Archive for July, 2006

The one-month gap

Thursday, July 27th, 2006

This Friday I officially stop working with Papadakis’ group. It’s been fun, and I’ll miss it, but I also recognize the need to move on, to clear my palate and rest it before the next meal. In fact, I probably should have made the cut sooner than this. I’ll still be around, since it seems I’m the only one who wants to prepare the Markov Chain Monte Carlo seminar :) Sometimes it seems the seminar is continuing solely based on inertia, but it’s fun to teach, and getting to help Shikha understand something is a wonderful feeling (because she’s so damn smart, otherwise). Since I read and reread, then write up notes to keep the presentation organized, and all the while worry about maintaining a motivation for every new development, I’m retaining more of this material than I would otherwise. As Papadakis pointed out, this is knowledge that can only serve me well in grad school.

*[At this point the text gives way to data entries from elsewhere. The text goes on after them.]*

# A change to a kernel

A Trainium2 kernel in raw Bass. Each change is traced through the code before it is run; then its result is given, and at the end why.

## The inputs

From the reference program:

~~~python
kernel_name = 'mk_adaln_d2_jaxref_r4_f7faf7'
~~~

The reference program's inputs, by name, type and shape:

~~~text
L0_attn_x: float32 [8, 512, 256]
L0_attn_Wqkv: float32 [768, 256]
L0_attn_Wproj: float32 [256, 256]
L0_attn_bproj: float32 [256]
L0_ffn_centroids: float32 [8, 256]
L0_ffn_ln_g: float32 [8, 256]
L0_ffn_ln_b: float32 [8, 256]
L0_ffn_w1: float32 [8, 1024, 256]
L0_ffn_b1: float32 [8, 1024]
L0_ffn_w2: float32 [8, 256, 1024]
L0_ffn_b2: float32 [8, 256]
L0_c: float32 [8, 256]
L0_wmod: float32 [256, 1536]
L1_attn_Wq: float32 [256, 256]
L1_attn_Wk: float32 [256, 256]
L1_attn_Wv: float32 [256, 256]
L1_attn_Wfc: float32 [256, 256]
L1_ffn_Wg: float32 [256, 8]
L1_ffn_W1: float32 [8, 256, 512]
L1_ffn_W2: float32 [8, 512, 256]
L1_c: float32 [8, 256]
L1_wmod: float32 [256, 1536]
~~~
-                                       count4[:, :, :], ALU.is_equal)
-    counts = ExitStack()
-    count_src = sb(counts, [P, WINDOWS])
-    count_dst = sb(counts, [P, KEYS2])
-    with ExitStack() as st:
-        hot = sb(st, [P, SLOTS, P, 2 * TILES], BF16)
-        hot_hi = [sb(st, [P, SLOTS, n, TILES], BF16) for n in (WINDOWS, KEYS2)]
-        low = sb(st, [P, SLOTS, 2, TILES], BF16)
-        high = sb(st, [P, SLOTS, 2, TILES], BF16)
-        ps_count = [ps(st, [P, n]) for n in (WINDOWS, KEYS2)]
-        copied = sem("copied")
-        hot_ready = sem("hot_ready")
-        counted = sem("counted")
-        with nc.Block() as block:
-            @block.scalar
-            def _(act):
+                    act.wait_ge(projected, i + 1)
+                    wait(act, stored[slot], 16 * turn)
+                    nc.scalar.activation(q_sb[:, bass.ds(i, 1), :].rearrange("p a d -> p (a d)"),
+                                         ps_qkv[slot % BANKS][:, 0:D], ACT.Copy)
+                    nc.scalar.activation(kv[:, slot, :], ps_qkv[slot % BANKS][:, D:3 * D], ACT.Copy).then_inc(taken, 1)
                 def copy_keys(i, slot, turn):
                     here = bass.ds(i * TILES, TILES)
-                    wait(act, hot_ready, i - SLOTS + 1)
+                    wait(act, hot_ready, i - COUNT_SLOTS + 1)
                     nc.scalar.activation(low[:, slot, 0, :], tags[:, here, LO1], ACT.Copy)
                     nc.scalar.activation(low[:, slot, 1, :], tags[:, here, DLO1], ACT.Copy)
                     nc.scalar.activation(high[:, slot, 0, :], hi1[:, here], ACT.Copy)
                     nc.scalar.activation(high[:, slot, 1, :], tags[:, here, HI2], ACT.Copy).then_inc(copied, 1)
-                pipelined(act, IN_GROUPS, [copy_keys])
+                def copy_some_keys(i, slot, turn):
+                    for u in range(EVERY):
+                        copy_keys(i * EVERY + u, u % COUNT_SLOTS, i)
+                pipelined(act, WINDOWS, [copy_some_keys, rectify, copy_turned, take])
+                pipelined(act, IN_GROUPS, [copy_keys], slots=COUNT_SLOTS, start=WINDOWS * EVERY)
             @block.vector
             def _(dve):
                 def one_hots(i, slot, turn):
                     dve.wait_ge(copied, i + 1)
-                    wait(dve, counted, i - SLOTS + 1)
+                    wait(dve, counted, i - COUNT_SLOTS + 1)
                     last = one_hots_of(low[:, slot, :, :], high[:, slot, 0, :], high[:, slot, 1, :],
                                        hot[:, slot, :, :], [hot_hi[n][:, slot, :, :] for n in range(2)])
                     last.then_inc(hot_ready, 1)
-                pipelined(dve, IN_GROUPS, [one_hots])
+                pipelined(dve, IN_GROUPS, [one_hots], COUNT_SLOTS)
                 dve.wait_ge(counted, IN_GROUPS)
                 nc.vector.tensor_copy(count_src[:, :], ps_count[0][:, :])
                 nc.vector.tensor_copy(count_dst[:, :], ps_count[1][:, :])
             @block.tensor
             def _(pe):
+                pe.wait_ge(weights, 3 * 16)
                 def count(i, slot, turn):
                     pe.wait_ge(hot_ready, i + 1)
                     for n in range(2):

We’re up to the good stuff now: I believe I can cover simulated annealing and constrained optimization in the next seminar.

So, the question is: how am I going to spend my first and only month of free time for the past five years, and possibly the next five? I actually want to *not* do any math, or even think about it, but alas that is unrealistic. I will limit myself instead to reviewing vanilla material I should know for grad school– and considering where I’m going and what I’m majoring in, I have a pretty good idea of what that entails: ODEs and PDEs, complex analysis, probability and stochastic processes, real and functional analysis. These are the topics I will tango with for the next month. Other than that, I plan on exercising, doing a lot of hanging out with my friends before I leave, and very little spending of money. Oxymoronic? Maybe, but since I’m not working anymore, this is going to be a low-budget vacation. And of course, I will be planning for CalTech: mostly this entails figuring out what I’ll be eating, and deciding which books to take with me.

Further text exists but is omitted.